ISIS terrorists are using ‘factories of death’
The house overlooking the old city of Mosul is quiet now. Childrens toys, including a shattered plastic rifle, line the entranceway. A car sitting in a carport. From outside the nefarious purpose of this house goes unnoticed. Inside the floor of one room is strewn with sacks of metal filings. Another has a dozen half-made mortars clustered on the ground like fat seals sunbathing on the beach.
Mortars havent changed much in design since the Second World War. They are tapered at one end where a fuse is screwed on at the top. The fat, seal-like, body is full of the main charge of explosives and shrapnel and at the bottom are fins.
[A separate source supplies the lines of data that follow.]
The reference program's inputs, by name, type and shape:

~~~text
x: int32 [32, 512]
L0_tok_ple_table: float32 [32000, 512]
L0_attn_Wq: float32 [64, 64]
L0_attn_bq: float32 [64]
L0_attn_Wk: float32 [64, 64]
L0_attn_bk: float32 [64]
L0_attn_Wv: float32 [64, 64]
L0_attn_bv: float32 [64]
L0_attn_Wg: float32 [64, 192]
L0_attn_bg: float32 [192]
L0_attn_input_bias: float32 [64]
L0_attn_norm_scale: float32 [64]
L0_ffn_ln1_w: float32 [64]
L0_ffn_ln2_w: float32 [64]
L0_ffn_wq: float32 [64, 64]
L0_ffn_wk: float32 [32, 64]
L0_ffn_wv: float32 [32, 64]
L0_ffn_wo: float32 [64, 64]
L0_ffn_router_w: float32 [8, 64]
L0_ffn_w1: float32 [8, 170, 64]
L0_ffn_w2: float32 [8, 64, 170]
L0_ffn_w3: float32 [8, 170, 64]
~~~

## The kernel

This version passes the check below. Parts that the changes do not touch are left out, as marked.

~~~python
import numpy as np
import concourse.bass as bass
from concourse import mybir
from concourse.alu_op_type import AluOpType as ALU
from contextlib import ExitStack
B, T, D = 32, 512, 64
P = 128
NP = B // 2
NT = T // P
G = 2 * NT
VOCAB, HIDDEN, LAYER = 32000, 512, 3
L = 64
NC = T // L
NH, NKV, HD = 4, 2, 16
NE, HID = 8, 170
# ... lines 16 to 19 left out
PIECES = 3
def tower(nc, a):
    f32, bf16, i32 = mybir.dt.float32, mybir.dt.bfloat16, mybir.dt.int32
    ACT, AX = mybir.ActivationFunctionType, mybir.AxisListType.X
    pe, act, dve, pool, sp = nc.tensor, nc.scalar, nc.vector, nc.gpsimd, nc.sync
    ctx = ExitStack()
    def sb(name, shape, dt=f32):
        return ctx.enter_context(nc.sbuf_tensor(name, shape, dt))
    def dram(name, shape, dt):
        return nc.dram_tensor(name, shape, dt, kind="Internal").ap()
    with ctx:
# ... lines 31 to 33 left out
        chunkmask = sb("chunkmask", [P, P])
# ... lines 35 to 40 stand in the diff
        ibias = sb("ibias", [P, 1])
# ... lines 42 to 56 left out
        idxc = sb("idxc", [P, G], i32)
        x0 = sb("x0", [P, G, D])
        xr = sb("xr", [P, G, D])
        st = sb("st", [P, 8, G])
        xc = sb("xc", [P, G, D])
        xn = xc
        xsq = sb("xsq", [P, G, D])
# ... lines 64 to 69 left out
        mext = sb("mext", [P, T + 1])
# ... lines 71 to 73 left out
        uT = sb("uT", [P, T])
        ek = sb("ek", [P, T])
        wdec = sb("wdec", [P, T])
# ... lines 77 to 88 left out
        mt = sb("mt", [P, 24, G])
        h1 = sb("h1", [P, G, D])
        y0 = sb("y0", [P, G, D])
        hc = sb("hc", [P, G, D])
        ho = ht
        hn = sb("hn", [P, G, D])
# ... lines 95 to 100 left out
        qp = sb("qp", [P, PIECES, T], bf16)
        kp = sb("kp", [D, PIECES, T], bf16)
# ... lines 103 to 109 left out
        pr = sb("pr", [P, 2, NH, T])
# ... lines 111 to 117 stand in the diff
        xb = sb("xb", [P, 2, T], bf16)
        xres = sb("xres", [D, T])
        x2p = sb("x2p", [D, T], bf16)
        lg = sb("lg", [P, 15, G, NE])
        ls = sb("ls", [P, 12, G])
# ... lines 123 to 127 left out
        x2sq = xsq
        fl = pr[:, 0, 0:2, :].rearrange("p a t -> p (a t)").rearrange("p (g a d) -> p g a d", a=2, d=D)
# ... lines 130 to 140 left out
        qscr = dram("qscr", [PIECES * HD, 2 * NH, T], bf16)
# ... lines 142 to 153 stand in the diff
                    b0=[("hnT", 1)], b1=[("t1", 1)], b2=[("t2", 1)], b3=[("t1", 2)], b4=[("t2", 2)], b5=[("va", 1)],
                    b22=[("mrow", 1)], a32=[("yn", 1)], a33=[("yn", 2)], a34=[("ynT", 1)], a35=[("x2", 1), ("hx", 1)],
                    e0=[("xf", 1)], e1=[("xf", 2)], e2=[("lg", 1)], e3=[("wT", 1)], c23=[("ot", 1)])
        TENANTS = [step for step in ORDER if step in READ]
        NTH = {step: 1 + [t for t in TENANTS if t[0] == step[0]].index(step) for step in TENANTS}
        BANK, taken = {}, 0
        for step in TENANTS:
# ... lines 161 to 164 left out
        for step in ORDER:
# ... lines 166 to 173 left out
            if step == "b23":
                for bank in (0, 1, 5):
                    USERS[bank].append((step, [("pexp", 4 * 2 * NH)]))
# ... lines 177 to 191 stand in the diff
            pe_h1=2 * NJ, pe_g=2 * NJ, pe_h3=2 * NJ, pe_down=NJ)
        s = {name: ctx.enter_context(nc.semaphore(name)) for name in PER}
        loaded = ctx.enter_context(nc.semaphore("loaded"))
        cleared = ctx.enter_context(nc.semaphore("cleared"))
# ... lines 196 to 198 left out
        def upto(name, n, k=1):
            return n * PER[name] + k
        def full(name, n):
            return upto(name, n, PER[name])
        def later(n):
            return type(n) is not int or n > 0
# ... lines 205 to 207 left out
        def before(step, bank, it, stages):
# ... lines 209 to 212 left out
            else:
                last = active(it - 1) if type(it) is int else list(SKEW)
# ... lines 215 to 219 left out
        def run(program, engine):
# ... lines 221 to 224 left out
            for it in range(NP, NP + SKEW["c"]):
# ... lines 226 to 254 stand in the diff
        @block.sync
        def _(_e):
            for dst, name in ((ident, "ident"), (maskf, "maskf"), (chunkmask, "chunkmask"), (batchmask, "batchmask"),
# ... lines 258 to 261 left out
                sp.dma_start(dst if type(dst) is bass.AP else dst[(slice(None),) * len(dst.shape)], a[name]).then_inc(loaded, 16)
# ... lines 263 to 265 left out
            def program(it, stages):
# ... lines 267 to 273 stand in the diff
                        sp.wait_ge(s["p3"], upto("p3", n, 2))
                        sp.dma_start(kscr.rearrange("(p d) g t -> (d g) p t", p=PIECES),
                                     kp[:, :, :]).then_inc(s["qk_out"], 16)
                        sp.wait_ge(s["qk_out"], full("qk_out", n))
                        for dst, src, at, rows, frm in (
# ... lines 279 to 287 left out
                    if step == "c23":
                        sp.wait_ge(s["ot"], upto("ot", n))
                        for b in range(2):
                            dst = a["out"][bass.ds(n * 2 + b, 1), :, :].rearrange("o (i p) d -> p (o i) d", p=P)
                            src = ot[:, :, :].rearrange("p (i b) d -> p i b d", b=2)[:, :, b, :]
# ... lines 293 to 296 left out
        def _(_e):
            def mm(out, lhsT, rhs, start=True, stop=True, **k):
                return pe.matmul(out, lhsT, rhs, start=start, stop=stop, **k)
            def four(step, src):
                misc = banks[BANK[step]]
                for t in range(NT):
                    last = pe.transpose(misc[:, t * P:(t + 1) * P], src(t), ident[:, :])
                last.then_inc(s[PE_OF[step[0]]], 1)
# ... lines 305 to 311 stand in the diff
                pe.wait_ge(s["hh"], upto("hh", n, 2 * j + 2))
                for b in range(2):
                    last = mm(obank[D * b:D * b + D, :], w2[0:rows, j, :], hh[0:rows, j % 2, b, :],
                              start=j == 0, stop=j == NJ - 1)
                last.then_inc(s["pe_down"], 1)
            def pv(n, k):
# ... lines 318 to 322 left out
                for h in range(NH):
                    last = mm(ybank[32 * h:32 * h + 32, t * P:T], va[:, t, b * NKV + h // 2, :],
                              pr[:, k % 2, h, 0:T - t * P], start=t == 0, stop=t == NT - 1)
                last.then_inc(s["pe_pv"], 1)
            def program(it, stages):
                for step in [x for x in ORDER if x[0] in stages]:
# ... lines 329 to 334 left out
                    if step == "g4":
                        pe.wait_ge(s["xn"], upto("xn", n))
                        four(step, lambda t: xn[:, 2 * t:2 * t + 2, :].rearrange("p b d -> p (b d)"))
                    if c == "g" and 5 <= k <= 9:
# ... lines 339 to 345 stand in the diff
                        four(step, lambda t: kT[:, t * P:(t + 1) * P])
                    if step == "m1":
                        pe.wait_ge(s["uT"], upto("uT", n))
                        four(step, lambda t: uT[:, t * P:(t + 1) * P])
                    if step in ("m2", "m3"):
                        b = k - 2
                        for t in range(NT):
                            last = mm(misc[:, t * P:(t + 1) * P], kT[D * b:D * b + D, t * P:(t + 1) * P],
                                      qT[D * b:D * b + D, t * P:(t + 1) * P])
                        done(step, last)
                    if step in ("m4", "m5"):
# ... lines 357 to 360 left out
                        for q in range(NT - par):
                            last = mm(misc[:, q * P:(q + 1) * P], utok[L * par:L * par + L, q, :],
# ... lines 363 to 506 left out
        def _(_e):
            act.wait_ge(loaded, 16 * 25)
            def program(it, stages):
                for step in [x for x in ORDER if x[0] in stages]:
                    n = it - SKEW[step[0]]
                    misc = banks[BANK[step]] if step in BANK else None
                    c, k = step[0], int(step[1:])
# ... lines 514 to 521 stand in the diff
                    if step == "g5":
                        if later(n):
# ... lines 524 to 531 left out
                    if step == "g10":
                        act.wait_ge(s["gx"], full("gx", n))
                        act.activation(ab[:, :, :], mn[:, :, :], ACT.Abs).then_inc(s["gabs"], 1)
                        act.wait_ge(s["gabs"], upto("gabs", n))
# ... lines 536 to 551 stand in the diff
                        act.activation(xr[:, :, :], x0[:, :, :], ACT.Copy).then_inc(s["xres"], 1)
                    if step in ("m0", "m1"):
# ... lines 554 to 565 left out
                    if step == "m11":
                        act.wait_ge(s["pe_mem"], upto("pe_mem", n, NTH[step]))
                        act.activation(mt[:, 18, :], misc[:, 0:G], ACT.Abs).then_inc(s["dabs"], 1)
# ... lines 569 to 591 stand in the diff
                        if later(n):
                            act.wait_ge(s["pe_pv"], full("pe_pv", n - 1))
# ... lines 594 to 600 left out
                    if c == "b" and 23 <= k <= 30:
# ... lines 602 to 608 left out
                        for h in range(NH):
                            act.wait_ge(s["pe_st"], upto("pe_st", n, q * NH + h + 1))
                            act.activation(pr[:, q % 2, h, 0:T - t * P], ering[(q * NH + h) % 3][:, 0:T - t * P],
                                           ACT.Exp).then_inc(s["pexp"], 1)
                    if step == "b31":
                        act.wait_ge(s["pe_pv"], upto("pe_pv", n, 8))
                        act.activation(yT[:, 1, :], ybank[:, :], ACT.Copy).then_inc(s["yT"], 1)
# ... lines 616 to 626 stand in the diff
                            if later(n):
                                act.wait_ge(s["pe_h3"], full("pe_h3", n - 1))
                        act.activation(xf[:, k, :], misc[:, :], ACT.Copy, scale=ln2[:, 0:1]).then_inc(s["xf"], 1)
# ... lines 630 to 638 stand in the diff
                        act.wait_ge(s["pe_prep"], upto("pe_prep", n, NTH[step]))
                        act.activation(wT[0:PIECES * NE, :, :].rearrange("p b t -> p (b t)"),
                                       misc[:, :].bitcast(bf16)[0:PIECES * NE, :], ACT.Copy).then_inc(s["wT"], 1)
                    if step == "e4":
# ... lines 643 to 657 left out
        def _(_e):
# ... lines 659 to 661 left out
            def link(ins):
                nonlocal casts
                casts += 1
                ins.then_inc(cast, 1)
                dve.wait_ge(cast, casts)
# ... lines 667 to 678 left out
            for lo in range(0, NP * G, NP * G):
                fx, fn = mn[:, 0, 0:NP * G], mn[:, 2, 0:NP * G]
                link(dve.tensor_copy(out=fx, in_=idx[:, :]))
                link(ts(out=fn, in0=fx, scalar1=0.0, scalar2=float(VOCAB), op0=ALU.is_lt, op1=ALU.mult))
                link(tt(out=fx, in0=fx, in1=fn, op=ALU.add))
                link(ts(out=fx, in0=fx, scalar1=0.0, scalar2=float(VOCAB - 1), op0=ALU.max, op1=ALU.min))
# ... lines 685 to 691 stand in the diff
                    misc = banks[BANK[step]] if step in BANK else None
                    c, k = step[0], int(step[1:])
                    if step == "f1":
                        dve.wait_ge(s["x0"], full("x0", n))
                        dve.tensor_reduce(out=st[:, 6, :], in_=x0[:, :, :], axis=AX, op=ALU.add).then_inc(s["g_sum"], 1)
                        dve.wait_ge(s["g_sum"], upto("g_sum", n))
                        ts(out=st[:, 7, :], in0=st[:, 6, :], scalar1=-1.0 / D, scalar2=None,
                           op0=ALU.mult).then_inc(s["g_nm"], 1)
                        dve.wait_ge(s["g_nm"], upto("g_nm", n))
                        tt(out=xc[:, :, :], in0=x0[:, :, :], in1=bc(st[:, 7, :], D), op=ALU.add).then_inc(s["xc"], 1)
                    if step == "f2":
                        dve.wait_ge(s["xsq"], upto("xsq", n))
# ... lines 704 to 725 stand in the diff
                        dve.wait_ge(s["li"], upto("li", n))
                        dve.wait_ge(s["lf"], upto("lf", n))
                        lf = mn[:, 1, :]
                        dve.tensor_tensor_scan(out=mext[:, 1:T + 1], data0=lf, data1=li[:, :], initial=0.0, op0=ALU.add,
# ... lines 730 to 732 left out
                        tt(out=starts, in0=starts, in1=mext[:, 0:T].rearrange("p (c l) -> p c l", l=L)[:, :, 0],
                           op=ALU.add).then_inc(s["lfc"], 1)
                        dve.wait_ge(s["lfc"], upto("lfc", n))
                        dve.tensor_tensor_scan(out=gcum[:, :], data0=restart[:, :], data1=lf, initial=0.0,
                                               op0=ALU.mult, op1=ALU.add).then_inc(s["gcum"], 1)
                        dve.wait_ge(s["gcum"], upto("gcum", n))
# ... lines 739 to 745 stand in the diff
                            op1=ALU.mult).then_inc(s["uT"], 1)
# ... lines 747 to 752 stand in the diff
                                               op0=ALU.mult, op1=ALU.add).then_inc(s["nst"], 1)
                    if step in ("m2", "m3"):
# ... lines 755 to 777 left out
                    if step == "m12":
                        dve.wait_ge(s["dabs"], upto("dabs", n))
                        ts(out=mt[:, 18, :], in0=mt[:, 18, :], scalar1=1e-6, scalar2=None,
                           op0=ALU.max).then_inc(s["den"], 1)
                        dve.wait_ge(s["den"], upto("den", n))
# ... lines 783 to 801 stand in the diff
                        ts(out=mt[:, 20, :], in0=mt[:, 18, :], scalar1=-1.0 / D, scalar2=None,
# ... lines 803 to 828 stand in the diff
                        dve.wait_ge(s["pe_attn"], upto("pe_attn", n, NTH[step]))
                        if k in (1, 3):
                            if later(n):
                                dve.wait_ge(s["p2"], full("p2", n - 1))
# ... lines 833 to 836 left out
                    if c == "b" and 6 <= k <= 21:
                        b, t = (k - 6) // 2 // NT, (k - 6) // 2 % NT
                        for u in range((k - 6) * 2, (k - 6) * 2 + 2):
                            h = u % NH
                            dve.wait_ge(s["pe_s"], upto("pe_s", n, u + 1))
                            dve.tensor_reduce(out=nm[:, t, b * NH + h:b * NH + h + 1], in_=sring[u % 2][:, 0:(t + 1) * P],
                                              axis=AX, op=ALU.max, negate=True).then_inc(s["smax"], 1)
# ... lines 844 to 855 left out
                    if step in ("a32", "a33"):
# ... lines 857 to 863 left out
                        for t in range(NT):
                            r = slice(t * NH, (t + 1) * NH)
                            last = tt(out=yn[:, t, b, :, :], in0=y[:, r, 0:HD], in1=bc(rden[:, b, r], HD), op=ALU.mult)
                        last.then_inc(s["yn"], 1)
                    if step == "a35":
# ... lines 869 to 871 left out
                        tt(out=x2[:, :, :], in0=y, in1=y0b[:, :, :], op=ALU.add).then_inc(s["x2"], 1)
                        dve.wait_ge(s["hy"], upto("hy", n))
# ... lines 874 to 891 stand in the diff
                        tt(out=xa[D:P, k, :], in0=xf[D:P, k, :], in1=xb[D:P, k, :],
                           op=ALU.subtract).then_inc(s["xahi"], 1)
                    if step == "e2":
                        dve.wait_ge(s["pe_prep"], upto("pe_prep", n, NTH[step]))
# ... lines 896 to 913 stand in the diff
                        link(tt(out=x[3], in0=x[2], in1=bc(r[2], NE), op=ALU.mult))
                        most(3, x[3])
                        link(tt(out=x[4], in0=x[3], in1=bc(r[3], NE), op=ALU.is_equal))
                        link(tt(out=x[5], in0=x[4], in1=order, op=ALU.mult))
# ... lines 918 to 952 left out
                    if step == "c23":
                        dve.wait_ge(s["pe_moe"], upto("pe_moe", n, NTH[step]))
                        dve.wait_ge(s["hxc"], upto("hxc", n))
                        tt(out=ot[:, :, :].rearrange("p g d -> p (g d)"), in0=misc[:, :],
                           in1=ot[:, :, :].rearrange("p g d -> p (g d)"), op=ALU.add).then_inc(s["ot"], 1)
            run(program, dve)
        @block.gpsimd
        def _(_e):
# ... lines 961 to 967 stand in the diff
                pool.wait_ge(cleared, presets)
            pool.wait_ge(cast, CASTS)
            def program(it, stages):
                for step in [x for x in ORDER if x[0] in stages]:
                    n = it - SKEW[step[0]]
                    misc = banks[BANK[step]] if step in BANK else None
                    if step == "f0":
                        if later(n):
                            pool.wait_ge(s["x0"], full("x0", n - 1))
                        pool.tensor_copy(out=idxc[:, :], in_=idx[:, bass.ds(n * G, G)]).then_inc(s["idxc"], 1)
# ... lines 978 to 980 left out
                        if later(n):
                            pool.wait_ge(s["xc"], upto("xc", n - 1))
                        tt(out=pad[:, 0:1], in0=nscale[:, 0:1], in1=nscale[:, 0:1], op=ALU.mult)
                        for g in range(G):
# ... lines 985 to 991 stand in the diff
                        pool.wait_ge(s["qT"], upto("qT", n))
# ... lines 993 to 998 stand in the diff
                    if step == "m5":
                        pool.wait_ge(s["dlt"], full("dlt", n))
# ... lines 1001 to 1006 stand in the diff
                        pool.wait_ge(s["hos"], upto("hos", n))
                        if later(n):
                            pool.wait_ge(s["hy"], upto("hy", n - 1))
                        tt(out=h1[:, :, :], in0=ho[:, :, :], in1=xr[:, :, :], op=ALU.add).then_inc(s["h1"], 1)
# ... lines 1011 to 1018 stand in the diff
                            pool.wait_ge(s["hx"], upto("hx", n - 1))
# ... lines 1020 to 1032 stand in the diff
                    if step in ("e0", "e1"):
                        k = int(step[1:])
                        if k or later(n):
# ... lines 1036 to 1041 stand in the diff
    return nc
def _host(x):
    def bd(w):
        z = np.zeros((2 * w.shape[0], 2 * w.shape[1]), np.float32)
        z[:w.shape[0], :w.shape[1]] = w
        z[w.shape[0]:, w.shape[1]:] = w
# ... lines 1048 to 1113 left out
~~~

When ISIS invaded northern Iraq in 2014 it acquired a large quantity of military equipment the Iraqi army abandoned. However, it needed to create a local arms industry to keep its momentum going. Local engineers and former army officers who had served under Saddam Hussein took a leader in developing ISIS from an Islamist force of black-clad radicals into a conventional army.
One of its main local industries was the production of mortars, which can be fired from a tube in a yard and then hastily hidden. The bombs they fire wreak havoc on the frontline, not merely a nuisance but a deadly threat to soldiers and civilians alike. In recent days in east Mosul, which was liberated last year by the Iraqi army, many civilians are still being wounded by ISIS mortars.